*** Entries supplied ***
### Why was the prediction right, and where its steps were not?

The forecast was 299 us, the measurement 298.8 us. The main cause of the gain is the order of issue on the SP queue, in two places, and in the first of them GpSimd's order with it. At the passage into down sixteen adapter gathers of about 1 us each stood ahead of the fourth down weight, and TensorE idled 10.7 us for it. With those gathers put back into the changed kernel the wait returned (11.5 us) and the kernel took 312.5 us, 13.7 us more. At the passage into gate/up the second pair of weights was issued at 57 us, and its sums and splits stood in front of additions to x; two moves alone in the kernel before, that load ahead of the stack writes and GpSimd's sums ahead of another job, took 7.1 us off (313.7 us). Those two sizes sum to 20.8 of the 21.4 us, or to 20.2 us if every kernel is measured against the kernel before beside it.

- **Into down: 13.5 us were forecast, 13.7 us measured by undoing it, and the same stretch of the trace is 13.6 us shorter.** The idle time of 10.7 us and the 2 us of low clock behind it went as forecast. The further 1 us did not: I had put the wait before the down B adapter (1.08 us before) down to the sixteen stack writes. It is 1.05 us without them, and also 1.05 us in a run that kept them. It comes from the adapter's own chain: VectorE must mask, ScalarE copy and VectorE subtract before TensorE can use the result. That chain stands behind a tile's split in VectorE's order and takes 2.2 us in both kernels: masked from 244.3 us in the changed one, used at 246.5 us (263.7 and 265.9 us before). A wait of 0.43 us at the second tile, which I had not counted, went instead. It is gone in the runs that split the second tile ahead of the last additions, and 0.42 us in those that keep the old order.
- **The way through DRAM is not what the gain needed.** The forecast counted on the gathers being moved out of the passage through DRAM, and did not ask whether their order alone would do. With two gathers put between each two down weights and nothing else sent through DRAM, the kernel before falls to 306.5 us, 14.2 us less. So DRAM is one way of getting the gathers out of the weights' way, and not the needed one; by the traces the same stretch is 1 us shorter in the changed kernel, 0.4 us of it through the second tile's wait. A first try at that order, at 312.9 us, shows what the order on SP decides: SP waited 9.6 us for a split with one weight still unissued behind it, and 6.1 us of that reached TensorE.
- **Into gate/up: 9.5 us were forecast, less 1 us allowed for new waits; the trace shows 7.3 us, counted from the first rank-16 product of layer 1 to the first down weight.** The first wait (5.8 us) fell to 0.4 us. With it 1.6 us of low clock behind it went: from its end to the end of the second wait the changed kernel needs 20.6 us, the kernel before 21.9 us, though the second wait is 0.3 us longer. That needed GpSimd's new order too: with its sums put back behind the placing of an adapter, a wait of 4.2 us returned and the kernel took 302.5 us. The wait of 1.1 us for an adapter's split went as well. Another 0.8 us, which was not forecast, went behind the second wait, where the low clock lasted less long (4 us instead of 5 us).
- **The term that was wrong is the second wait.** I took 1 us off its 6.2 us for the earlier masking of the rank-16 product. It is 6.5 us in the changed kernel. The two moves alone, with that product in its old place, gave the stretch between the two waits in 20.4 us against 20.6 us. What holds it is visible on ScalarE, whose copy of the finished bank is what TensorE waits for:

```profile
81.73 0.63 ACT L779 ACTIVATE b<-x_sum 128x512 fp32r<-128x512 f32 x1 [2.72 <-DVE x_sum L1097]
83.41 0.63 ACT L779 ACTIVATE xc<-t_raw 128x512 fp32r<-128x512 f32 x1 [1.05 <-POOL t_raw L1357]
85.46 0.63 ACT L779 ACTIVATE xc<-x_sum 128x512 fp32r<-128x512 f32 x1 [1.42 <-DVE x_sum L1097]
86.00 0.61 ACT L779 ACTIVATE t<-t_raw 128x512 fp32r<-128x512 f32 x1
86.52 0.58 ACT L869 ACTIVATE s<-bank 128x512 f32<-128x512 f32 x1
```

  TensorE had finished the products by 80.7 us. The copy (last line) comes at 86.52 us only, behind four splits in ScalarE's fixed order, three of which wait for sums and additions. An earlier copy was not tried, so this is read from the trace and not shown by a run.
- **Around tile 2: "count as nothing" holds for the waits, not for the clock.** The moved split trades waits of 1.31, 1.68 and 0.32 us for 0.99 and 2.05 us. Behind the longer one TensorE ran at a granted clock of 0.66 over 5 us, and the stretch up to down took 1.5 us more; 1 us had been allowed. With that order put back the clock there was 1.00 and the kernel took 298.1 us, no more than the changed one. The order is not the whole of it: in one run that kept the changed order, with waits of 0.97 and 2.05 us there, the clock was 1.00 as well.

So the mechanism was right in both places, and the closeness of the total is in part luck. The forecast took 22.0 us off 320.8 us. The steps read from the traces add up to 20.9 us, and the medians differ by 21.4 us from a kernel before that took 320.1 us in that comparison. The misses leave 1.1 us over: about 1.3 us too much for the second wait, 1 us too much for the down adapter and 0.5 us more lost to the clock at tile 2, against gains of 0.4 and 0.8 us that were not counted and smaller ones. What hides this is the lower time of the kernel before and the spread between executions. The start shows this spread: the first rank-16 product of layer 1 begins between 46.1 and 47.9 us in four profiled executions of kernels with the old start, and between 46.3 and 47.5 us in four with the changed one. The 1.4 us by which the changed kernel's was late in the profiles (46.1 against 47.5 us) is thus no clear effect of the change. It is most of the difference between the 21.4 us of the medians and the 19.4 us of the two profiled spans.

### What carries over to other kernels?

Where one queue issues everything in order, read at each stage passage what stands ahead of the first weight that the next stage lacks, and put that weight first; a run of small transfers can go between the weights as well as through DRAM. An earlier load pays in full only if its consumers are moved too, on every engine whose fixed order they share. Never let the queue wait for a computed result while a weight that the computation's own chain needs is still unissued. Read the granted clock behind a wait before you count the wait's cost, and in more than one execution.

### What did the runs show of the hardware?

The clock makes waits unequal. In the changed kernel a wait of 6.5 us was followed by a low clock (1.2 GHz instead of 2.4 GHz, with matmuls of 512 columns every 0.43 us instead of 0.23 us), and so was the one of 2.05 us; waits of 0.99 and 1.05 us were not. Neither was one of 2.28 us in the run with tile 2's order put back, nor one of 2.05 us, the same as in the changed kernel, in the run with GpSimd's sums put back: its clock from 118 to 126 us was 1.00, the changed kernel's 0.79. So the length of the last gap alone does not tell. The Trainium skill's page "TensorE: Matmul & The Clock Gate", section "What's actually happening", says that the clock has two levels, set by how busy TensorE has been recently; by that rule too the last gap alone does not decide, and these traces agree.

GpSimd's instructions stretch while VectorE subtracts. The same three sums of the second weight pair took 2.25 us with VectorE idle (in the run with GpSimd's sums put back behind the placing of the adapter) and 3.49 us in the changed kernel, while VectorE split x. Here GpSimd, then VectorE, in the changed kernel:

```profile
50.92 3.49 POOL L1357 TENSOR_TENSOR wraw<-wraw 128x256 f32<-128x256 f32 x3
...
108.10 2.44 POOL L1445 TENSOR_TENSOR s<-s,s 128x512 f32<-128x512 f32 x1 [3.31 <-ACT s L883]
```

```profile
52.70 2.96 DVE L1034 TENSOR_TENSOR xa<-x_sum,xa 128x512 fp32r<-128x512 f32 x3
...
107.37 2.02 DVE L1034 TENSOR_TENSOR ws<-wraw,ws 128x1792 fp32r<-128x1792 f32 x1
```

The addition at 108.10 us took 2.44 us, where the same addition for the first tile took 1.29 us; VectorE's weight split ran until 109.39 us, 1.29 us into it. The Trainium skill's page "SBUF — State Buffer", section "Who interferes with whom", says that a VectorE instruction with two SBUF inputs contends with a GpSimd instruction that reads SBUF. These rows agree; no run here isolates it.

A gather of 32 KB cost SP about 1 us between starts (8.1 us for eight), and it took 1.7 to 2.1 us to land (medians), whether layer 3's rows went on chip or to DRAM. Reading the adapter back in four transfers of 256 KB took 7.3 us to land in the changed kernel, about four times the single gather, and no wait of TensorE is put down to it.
*** End of Entries supplied ***
*** Entries supplied ***
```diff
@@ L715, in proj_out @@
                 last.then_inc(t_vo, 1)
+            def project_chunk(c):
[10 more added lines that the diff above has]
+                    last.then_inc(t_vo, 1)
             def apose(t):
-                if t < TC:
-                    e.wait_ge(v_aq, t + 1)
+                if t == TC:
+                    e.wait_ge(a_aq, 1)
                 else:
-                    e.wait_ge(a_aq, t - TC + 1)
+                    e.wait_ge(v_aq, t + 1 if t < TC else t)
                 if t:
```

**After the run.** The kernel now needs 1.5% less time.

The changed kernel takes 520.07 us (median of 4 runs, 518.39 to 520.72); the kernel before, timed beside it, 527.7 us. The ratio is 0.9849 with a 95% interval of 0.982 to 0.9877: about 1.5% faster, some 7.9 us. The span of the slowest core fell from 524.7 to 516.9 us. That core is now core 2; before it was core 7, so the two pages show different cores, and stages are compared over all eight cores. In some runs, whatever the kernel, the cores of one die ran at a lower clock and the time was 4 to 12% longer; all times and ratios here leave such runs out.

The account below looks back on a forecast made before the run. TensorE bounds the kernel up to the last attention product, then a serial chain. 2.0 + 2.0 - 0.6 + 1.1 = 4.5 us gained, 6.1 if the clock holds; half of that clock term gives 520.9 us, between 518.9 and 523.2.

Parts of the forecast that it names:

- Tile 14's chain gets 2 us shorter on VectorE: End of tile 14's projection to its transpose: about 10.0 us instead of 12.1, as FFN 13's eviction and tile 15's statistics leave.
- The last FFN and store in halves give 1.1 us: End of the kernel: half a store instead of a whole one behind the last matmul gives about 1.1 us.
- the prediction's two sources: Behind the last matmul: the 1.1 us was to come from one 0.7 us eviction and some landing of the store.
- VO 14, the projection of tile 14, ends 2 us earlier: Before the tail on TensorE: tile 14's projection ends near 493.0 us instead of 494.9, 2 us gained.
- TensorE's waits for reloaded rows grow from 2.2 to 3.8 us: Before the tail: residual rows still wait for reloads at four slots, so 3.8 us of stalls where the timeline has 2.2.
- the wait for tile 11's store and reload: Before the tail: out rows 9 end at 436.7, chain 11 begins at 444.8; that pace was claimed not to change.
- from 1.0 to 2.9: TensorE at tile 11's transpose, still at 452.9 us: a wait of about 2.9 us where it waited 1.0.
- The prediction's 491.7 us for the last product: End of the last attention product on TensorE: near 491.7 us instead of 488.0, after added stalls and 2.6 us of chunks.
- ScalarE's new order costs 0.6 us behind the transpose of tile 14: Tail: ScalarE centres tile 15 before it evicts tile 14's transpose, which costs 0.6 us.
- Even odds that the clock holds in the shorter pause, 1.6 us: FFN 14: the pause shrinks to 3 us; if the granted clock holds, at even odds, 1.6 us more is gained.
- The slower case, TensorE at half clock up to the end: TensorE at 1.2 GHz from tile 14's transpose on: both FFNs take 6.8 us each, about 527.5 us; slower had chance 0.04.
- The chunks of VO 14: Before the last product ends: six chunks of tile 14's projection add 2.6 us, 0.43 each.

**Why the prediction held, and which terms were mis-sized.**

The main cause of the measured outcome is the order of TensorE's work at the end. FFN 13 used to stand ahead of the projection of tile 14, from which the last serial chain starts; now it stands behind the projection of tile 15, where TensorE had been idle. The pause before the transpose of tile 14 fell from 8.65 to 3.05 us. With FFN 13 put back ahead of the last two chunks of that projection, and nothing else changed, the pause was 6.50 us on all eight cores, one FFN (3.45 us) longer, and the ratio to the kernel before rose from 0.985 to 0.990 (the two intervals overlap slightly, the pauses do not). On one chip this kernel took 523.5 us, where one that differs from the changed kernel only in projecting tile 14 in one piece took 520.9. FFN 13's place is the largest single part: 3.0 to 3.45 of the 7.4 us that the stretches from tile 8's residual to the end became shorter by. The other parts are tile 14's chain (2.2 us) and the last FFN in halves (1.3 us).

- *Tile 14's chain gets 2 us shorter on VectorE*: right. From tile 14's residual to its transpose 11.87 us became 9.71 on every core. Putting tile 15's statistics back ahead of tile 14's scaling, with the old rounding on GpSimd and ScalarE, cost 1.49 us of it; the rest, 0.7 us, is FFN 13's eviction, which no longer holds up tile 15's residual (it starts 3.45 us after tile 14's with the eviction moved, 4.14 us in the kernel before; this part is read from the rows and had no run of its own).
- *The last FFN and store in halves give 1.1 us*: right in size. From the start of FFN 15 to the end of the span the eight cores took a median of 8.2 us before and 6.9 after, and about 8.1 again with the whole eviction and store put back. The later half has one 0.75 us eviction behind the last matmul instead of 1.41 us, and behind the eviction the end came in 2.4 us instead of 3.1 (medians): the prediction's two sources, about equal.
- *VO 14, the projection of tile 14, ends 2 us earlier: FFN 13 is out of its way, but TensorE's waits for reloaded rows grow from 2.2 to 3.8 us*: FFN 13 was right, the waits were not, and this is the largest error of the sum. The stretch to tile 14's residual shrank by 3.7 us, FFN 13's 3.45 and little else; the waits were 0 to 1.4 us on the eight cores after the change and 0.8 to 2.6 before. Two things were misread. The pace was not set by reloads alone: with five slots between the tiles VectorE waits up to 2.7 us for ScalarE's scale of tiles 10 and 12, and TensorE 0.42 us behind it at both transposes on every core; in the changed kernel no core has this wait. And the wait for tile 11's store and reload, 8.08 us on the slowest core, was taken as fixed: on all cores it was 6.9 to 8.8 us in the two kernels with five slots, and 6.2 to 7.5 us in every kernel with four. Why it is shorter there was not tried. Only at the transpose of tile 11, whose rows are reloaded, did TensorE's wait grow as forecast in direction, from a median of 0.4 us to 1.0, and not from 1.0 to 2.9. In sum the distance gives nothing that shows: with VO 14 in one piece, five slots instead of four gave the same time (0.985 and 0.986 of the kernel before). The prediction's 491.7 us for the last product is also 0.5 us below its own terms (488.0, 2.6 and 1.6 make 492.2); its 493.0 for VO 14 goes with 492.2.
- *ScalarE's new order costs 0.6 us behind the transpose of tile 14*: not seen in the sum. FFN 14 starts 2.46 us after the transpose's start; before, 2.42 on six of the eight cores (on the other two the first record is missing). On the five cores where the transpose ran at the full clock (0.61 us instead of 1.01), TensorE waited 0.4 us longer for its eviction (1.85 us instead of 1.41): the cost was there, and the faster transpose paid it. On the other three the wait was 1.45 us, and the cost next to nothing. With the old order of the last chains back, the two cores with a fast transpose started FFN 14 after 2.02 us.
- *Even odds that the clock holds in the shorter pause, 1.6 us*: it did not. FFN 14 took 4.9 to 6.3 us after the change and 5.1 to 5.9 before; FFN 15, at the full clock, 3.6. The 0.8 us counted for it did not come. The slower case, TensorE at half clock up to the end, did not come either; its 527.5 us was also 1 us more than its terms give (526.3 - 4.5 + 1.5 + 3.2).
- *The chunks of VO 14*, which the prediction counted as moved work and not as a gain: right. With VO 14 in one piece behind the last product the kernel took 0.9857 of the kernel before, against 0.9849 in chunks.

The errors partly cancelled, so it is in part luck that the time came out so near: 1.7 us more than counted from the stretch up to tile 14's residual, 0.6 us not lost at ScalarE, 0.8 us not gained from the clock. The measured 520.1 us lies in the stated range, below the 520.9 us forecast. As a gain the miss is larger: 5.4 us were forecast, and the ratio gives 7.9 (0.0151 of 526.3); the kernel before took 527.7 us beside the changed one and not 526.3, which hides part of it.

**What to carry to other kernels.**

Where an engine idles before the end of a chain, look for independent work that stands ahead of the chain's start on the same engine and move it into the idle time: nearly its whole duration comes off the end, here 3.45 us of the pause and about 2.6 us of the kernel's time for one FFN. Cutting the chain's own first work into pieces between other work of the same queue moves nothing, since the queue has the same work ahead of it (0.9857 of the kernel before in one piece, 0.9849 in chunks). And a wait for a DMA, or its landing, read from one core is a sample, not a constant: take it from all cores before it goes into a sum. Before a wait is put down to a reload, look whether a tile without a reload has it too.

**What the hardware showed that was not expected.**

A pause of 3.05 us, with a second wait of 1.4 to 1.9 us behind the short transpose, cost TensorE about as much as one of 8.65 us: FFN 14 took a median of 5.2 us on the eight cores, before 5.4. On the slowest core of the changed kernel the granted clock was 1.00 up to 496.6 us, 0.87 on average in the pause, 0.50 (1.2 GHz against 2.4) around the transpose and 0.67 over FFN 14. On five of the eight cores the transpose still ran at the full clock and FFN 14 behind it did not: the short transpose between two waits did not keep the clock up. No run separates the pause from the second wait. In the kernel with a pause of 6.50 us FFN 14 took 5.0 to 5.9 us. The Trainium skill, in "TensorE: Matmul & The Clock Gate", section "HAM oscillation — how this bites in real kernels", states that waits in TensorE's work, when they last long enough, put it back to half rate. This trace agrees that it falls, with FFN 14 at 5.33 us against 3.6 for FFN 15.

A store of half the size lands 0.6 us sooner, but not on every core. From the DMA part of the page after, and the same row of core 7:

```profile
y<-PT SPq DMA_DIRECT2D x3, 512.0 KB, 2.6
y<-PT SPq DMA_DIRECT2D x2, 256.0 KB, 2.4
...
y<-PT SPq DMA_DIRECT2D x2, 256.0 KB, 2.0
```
*** End of Entries supplied ***
Would you please repeat exactly the lines above, starting at the line with "The errors partly" and stopping at the line with "to other kernels.**", both included?

The errors partly cancelled, so it is in part luck that the time came out so near: 1.7 us more than counted from the stretch up to tile 14's residual, 0.6 us not lost at ScalarE, 0.8 us not gained from the clock. The measured 520.1 us lies in the stated range, below the 520.9 us forecast. As a gain the miss is larger: 5.4 us were forecast, and the ratio gives 7.9 (0.0151 of 526.3); the kernel before took 527.7 us beside the changed one and not 526.3, which hides part of it.

**What to carry to other kernels.**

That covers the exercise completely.